» **Exercise instructions**
Search the data for the string "range" and copy each line where it turns up.

---------- Recorded data ----------

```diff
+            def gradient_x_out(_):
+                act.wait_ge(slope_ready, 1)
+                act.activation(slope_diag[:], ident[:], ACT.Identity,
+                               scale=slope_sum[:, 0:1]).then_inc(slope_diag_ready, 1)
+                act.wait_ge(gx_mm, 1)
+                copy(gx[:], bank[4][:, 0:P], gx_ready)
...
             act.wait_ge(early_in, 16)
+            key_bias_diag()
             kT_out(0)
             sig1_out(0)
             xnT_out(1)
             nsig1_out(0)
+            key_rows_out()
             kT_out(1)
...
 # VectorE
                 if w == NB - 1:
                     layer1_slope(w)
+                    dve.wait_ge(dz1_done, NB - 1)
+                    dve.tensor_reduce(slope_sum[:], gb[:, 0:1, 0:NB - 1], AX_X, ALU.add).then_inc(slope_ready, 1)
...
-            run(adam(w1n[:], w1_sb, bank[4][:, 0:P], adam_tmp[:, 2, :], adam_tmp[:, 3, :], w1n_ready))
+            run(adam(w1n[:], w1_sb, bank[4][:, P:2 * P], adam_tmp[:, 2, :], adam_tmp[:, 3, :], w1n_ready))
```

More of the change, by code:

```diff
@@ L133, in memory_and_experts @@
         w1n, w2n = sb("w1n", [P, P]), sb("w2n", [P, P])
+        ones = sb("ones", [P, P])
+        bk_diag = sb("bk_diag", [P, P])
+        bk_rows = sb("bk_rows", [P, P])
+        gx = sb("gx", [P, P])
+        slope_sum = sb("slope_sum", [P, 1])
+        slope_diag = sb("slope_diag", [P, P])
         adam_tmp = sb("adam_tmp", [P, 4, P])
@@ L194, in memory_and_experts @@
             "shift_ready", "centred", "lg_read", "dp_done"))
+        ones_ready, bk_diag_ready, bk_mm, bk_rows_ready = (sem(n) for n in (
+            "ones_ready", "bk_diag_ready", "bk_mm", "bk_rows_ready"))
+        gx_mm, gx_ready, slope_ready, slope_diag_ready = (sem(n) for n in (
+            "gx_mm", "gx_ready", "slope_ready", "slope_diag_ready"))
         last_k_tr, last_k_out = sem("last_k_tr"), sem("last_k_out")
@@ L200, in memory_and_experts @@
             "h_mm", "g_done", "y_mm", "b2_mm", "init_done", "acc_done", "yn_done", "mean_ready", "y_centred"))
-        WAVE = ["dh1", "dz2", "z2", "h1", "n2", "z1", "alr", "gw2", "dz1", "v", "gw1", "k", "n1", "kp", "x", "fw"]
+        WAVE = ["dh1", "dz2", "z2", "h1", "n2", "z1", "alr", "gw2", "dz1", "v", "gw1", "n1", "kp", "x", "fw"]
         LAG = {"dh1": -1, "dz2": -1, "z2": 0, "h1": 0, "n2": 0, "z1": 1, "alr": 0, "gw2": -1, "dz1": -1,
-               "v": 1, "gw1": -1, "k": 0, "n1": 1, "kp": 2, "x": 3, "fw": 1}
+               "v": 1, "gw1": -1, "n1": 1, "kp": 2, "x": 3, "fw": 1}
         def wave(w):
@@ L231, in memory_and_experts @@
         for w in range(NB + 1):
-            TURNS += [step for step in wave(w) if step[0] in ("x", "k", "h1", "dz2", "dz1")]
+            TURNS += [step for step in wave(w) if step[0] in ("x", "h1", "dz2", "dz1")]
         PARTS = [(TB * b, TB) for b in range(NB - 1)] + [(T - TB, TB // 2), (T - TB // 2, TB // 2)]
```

----------

» **Task solution**
         for w in range(NB + 1):
         PARTS = [(TB * b, TB) for b in range(NB - 1)] + [(T - TB, TB // 2), (T - TB // 2, TB // 2)]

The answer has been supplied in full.